**PROBLEM DESCRIPTION:**
Report every line from the following entries that contains the string "engines".

**MATERIAL SUPPLIED:**
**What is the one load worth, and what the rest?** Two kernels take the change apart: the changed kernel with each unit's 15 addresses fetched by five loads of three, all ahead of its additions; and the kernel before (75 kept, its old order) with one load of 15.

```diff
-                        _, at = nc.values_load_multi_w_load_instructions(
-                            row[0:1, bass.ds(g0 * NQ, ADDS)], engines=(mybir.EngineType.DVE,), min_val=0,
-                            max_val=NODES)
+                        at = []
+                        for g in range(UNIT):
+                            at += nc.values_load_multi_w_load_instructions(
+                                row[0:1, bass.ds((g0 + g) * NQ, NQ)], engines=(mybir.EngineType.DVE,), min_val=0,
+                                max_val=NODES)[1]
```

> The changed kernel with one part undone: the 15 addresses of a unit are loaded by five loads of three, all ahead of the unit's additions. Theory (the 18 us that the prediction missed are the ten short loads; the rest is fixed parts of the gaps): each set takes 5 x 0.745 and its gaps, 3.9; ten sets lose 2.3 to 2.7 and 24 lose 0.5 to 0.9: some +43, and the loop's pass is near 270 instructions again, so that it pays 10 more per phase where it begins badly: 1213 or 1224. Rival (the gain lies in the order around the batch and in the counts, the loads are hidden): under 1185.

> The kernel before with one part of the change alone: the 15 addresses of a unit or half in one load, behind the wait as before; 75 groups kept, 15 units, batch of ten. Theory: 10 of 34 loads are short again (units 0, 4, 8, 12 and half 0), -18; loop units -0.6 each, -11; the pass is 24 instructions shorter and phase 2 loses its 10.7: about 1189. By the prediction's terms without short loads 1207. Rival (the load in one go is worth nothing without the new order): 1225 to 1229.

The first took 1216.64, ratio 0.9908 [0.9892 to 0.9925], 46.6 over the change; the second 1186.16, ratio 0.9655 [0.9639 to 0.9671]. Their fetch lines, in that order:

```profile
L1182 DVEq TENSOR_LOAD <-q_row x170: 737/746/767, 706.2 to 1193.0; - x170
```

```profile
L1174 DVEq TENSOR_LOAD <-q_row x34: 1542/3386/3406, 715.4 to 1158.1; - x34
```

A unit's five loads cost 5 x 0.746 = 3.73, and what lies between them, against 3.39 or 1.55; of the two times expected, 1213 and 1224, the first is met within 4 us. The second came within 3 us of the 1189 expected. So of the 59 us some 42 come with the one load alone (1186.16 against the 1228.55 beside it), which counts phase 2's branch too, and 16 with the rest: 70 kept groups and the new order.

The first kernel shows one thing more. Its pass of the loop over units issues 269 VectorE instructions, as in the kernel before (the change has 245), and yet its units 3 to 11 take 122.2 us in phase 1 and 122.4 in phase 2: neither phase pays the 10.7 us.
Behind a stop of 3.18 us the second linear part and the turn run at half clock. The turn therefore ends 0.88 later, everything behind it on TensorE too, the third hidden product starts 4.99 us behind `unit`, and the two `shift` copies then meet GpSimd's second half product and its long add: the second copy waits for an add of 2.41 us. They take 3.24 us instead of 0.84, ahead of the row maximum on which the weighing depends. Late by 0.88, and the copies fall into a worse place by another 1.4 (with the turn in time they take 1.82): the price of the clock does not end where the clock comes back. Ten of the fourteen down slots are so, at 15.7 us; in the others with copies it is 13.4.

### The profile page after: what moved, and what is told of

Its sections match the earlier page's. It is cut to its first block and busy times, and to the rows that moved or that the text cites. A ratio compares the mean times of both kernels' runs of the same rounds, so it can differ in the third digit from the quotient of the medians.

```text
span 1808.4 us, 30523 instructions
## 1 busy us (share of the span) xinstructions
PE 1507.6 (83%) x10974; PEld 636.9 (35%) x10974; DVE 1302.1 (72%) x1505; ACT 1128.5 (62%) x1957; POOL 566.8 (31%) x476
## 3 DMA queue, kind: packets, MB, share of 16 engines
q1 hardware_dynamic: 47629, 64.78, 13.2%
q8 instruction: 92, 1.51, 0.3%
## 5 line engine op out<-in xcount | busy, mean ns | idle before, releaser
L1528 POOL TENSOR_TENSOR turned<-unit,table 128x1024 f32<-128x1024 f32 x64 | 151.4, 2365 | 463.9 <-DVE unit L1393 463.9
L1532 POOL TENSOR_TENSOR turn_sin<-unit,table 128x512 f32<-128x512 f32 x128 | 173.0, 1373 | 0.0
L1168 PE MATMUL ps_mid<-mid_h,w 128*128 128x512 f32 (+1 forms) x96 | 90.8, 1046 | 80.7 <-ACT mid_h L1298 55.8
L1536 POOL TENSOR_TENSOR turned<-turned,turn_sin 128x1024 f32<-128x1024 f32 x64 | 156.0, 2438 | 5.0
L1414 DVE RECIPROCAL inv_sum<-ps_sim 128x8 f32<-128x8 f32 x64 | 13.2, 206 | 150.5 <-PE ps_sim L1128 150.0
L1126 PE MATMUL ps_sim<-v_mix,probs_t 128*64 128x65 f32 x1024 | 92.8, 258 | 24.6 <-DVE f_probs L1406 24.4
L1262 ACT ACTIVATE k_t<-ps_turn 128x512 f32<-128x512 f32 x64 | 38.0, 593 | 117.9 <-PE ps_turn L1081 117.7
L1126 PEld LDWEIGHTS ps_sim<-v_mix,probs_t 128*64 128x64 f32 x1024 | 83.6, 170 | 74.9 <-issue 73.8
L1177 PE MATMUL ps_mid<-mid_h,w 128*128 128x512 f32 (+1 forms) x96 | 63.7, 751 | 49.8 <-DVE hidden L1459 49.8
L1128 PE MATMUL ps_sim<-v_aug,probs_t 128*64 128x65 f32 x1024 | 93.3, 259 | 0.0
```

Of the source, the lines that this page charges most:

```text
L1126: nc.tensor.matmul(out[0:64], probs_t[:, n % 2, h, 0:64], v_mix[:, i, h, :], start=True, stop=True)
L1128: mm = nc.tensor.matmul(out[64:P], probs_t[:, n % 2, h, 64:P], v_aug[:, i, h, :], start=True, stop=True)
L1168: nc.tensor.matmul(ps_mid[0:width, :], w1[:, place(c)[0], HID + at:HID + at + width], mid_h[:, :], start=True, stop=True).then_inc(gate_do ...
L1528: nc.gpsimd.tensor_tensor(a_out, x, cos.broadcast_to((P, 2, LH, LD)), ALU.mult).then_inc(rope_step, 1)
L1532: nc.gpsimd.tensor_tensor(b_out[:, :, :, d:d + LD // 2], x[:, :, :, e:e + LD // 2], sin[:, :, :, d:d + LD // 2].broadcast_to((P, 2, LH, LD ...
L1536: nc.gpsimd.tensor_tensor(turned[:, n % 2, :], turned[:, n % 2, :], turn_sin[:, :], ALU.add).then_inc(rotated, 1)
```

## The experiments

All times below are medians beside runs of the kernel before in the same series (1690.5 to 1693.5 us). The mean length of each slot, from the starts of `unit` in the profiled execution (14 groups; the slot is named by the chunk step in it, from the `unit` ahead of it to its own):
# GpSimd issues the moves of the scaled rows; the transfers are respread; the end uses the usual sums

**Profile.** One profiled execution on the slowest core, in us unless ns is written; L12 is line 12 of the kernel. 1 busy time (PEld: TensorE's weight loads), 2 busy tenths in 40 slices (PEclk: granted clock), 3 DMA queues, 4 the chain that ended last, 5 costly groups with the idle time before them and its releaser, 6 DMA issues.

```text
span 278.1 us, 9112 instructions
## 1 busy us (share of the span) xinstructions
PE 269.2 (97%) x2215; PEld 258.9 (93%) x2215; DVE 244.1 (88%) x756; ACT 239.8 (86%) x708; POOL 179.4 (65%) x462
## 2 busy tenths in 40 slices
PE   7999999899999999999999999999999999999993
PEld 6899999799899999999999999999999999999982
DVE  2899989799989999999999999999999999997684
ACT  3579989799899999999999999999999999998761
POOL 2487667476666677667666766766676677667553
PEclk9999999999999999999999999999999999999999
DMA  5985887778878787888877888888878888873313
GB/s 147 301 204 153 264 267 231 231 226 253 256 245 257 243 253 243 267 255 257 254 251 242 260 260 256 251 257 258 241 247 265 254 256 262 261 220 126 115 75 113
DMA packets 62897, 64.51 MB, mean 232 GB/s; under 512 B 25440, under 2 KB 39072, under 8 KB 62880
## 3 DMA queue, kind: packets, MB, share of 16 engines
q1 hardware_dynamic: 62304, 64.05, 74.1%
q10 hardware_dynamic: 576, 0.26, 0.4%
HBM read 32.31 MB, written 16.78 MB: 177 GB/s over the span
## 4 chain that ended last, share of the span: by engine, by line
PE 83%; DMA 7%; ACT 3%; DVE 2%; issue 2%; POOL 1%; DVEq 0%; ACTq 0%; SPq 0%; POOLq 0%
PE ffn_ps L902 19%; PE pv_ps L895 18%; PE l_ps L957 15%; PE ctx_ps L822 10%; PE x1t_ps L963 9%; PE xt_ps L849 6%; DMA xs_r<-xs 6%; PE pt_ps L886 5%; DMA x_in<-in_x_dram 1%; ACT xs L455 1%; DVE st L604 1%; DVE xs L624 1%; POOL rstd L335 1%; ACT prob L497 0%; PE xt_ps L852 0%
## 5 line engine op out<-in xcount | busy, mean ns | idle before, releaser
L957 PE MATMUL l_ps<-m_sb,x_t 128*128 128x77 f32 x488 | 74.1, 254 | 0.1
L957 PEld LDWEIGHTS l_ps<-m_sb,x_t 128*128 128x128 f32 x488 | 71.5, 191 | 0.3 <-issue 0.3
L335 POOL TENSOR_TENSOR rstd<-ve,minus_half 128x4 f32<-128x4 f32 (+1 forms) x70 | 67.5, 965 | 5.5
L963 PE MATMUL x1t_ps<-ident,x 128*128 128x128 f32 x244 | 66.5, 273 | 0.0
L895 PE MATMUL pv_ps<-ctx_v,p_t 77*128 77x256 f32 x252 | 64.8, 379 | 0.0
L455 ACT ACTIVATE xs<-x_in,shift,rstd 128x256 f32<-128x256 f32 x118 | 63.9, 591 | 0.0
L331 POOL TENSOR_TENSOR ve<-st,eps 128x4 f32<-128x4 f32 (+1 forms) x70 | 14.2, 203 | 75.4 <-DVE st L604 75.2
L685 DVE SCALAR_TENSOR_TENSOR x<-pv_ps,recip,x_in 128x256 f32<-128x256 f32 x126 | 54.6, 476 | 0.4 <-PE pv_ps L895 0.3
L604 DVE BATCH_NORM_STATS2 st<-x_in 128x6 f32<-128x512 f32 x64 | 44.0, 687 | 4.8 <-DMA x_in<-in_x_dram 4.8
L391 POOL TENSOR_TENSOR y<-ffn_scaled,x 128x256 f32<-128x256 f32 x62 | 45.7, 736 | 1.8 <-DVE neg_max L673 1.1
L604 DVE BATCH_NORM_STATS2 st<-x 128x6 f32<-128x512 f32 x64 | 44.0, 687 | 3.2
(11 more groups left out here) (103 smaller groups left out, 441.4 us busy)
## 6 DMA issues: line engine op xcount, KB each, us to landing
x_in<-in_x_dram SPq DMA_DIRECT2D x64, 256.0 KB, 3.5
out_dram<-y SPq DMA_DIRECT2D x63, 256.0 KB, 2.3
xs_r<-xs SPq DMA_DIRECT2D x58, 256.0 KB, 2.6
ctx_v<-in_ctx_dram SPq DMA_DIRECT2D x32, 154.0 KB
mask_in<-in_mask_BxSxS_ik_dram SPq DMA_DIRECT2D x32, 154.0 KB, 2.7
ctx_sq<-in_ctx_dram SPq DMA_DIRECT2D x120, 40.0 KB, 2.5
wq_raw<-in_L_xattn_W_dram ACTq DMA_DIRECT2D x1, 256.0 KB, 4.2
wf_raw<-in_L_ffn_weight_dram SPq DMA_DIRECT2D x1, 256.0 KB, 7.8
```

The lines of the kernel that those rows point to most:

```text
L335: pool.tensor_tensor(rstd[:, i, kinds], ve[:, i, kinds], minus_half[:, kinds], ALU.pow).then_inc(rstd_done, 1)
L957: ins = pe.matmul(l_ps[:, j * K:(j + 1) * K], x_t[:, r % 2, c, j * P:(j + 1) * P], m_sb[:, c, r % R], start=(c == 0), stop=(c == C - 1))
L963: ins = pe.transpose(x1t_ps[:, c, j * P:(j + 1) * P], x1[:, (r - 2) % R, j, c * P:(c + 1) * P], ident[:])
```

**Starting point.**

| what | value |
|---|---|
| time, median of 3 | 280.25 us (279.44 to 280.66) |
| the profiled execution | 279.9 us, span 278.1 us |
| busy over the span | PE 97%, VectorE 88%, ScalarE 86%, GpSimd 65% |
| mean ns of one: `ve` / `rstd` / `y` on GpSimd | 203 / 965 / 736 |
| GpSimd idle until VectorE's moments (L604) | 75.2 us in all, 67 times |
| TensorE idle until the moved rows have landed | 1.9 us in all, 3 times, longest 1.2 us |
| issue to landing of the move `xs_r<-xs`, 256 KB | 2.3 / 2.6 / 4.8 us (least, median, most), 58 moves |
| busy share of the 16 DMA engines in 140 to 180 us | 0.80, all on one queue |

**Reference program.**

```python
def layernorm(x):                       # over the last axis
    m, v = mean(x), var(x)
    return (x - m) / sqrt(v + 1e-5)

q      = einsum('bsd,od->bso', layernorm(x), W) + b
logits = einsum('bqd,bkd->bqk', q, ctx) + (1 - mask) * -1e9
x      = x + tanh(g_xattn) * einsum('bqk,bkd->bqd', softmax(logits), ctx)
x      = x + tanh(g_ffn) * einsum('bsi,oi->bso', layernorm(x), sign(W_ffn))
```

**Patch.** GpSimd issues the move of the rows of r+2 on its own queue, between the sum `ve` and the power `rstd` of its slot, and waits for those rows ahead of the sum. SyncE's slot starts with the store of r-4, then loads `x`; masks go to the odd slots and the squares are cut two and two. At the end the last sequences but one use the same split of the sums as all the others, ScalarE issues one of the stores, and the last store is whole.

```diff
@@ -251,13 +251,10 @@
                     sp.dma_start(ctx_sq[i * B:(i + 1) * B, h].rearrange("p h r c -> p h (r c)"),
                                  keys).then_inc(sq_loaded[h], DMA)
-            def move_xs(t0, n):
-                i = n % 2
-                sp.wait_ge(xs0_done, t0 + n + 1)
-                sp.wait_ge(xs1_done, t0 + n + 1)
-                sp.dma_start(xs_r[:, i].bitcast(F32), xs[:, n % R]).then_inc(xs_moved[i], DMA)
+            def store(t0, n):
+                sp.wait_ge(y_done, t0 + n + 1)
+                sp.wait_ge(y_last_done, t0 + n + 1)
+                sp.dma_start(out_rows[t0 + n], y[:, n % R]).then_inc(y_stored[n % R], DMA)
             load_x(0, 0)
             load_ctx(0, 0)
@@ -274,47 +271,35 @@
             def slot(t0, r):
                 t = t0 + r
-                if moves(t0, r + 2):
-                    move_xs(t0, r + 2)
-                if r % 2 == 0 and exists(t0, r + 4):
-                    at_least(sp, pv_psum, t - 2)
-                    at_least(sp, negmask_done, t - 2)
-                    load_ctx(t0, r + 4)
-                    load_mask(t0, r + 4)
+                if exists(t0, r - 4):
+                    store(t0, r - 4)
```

**RESULT FOR THIS EXERCISE:**
-                            row[0:1, bass.ds(g0 * NQ, ADDS)], engines=(mybir.EngineType.DVE,), min_val=0,
+                                row[0:1, bass.ds((g0 + g) * NQ, NQ)], engines=(mybir.EngineType.DVE,), min_val=0,
## 3 DMA queue, kind: packets, MB, share of 16 engines
## 3 DMA queue, kind: packets, MB, share of 16 engines
| busy share of the 16 DMA engines in 140 to 180 us | 0.80, all on one queue |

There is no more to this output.